La Lavier puso las manos en la mesa: sus uñas rojas y brillantes parecían las diez puntas de un arma.

—Si elegimos al hombre erróneo, estuvimos mal informados, ¿no?

—Ustedes oyeron decir que él era el igual de Carlos, ¿no? Que sus honorarios eran más razonables; sus dispositivos, más contenidos; además, se involucraban menos intermediarios, no existía la posibilidad de que se siguiera la pista a un contacto. ¿No es así?

—Puede ser.

—Por supuesto que lo es. Es lo que se le ha dicho a todo el mundo; todo es una mentira. El poder de Carlos reside en sus fuentes de información de largo alcance, información infalible. En su elaborado sistema para llegar a la persona correcta, precisamente en el momento justo, previo a un asesinato.

—Parece demasiada gente. Había demasiada gente en Zurich, demasiada también aquí en París.

—Todos ciegos, señor. Todos ellos.

—¿Ciegos?

—Para expresarlo claramente, yo he formado parte de la operación durante varios años, y me he encontrado de un modo u otro con docenas de personas que desempeñaban funciones menores; ninguna es importante. Todavía debo conocer a una persona que haya hablado con Carlos o que, por lo menos, tenga una idea sobre quién es.

—Esto es sobre Carlos. Yo quiero saber sobre Caín. ¿Qué es lo que usted sabe sobre Caín?

¡Conserva el dominio! ¡No puedes volverte! ¡Mírala, mírala!

—¿Por dónde debo empezar?

—Con lo primero que le venga a la mente. ¿De dónde vino él?

¡No mires para otro lado!

—¡Del sudeste de Asia, por supuesto!

—Por supuesto.

¡Oh! ¡Dios!

—Del grupo norteamericano Medusa. Nosotros sabemos que…

Medusa. Los vientos, la oscuridad, el resplandor de las luces, el dolor. El dolor se hundía a través de su cráneo. Él no estaba allí ahora, pero sí donde había estado. Un mundo lejano en el tiempo y en la distancia. El dolor. ¡Oh, Jesús! El dolor…

¡Tao!

¡Che-Sab!

¡Tam Quan!

¡Alfa, Bravo, Caín… Delta!

¡Delta… Caín!

Caín es Charlie.

Delta es Caín.

—¿Qué es lo que pasa? —La mujer parecía asustada. Estaba estudiándolo; su cara, sus ojos lo recorrían, atravesando los suyos—. Está sudando. Sus manos tiemblan. ¿Está sufriendo un ataque?
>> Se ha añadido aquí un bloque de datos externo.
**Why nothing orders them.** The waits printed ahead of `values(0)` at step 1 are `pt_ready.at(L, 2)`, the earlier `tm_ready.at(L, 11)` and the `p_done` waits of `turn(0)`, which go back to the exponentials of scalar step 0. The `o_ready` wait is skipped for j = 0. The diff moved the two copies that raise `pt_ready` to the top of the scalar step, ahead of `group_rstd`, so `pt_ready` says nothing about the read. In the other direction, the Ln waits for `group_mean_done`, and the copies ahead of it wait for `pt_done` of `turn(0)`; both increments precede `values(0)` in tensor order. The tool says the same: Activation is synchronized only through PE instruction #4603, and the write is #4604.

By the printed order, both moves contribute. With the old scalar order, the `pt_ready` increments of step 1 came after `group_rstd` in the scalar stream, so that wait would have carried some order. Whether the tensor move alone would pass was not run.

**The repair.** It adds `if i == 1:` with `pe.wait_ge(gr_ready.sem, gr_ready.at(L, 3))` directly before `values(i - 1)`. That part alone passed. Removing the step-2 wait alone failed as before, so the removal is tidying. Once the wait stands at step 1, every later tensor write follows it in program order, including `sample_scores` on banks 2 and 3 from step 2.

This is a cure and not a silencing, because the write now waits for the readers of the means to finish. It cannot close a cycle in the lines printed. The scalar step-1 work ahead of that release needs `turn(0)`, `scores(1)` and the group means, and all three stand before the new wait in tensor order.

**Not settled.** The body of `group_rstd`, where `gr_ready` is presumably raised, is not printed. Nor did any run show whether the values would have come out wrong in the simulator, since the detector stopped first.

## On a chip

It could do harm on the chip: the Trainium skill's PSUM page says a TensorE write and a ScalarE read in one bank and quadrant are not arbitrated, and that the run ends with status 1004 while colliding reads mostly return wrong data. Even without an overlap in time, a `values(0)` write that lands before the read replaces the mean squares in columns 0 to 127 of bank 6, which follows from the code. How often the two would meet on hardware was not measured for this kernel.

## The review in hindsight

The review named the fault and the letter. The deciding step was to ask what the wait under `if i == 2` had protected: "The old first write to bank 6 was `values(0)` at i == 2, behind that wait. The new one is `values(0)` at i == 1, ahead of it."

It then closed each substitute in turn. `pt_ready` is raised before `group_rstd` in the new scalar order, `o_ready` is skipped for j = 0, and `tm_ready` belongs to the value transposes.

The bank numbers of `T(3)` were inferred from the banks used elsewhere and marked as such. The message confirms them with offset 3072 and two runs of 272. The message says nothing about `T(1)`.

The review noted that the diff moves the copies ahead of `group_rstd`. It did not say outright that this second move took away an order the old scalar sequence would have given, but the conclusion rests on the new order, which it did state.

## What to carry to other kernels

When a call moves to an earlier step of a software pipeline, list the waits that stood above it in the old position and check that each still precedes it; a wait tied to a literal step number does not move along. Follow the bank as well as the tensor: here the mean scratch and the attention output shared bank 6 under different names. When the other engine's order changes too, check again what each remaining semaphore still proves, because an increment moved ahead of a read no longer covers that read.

—Pasará en seguida. —Jason se soltó la muñeca y buscó un pañuelo para secarse la frente—. Siga. No tenemos mucho tiempo. Hay que llegar hasta algunas personas, tomar decisiones. Su vida es probablemente una de ellas. Volviendo a Caín, ha dicho usted que proviene de la parte norteamericana de Medusa.

Les mercenaires du diable —dijo la Lavier—. Ése era el sobrenombre dado a Medusa por los colonos de Indochina… lo que quedó de ellos. Bastante apropiado, ¿no le parece?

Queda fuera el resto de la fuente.